7,523 people were convicted of being violent against law enforcement officers (including the country’s police and national guard) in 2021. It is the highest annual rate since 2017, and surpasses the 2020 rate by 16.4%, according to RBK.
Most of the convicted (6910) were found guilty of non-life-threatening violence, however, 613 were believed to have been ‘extremely violent’.
The number of people convicted under this article has been declining between 2017 and 2021, say researchers.
Other articles to show a rise in the number of convicted are ‘justification of nazism’ (3,5 times the 2017 rate) and ‘high treason’ (6 people compared to 14), ‘divulgence of official secrets’ (43/54 cases), ‘involvement in an extremist community’ (4/13 cases) and ‘calling for dismantlement of the Russian statehood using media’ (135/242 cases).
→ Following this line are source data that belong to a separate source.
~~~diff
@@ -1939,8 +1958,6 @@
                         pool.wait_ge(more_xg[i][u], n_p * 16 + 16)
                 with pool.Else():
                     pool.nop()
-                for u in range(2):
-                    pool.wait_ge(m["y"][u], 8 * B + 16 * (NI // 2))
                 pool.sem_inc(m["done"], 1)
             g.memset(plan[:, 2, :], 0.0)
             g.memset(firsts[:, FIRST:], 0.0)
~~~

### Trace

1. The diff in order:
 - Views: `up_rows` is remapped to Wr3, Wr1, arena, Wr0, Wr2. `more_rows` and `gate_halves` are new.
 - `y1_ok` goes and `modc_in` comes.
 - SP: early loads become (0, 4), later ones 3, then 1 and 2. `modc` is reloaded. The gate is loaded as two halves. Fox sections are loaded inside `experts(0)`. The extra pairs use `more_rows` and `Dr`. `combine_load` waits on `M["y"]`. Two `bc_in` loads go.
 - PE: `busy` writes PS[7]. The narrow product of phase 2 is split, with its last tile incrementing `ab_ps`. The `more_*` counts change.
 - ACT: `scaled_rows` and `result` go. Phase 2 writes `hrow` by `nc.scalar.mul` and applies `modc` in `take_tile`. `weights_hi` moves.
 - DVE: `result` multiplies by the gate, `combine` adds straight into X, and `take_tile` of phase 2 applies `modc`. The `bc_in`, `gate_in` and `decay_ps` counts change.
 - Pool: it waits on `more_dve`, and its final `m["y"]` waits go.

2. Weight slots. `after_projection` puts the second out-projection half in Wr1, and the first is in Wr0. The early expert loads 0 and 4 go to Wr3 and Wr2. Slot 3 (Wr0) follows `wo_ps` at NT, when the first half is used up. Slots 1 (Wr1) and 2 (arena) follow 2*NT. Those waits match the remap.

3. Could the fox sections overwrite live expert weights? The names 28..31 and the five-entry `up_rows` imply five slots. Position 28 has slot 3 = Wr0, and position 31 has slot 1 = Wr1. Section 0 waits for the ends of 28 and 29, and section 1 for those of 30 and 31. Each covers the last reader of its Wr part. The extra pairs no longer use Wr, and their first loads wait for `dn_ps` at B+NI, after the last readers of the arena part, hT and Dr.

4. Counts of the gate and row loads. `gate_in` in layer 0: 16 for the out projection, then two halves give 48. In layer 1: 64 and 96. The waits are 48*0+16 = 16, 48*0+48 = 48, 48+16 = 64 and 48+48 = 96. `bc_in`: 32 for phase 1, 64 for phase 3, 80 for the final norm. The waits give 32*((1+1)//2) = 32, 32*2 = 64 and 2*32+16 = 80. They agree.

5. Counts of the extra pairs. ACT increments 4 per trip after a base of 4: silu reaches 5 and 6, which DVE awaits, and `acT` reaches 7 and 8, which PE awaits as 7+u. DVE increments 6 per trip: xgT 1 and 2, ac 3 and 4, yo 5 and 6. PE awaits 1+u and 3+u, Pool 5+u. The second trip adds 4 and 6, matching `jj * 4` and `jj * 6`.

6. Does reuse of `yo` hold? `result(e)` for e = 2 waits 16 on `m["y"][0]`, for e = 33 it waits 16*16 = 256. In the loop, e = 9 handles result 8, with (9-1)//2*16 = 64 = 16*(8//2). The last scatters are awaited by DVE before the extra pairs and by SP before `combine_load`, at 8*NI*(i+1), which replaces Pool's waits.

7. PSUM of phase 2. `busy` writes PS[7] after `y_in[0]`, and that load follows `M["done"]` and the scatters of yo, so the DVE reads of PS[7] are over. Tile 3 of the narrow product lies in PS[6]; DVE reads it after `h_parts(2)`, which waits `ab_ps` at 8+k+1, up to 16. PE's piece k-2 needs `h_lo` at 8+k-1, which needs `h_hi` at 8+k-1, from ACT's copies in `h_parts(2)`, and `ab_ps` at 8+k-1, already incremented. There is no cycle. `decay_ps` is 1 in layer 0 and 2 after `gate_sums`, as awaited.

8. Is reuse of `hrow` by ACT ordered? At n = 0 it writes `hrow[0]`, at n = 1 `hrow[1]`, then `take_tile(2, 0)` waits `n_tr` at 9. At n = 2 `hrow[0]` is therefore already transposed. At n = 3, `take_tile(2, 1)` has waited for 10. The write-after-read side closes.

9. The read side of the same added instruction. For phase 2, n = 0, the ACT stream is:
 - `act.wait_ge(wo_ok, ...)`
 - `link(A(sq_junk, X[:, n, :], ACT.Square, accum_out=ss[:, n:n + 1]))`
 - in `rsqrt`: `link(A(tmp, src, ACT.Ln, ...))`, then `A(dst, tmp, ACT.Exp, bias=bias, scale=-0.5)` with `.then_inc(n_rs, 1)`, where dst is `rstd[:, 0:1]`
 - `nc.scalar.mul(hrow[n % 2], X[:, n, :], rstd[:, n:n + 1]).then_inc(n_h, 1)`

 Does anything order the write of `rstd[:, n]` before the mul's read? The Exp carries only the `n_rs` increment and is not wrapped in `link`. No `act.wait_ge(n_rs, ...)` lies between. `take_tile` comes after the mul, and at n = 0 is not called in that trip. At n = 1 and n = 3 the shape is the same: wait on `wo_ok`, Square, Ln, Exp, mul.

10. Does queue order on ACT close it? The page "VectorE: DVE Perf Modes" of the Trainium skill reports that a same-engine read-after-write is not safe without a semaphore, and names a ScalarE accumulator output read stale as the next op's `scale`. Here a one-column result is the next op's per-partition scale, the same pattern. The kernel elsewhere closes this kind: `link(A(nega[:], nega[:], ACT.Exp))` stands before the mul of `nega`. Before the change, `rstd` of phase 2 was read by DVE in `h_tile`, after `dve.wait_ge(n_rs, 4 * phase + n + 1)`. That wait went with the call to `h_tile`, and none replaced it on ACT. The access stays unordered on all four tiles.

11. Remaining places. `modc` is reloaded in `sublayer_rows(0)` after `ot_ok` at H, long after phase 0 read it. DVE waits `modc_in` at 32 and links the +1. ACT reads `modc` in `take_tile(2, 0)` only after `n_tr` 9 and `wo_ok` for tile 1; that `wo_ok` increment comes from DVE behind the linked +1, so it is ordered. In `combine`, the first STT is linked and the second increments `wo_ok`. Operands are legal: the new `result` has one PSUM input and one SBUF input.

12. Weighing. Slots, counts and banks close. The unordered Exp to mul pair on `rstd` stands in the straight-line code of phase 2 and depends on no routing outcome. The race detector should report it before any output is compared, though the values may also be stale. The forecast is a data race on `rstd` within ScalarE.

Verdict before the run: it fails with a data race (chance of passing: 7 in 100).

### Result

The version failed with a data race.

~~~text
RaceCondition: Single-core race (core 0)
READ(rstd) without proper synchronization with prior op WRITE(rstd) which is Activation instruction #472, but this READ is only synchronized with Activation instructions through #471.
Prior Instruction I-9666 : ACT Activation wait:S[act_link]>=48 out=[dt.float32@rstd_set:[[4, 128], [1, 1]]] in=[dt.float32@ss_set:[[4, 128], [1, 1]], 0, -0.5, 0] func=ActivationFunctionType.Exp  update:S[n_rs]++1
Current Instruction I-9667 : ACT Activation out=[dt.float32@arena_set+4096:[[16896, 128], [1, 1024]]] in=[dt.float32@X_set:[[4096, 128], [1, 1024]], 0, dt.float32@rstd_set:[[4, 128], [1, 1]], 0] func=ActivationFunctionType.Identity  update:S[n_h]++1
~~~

National Guard of Russia. Photo: State Duma
23 and 31 January, as well as 2 February and 21 April 2021 marked countrywide rallies in support of Alexey Navalny. Thousands of people were detained, hundreds were put under administrative arrest, and more than a hundred people faced criminal prosecution.
Alexey Navalny is now serving his sentence in the Pokrov Penitentiary in Vladimir Oblast. His suspended sentence was replaced by jail time in February 2021 by Moscow’s Simonovsky court. The Federal Penal Correction Service accused Navalny of breaching the conditions of his suspended sentence for ‘not reporting to a police station in person’ while he was receiving his medical treatment in Germany after being poisoned by a Novichok nerve agent.
On 9 June 2021 the Moscow City court declared Navalny’s Anti-Corruption Foundation ‘an extremist organisation’ and prohibited it to conduct any activities. The court session was a closed one.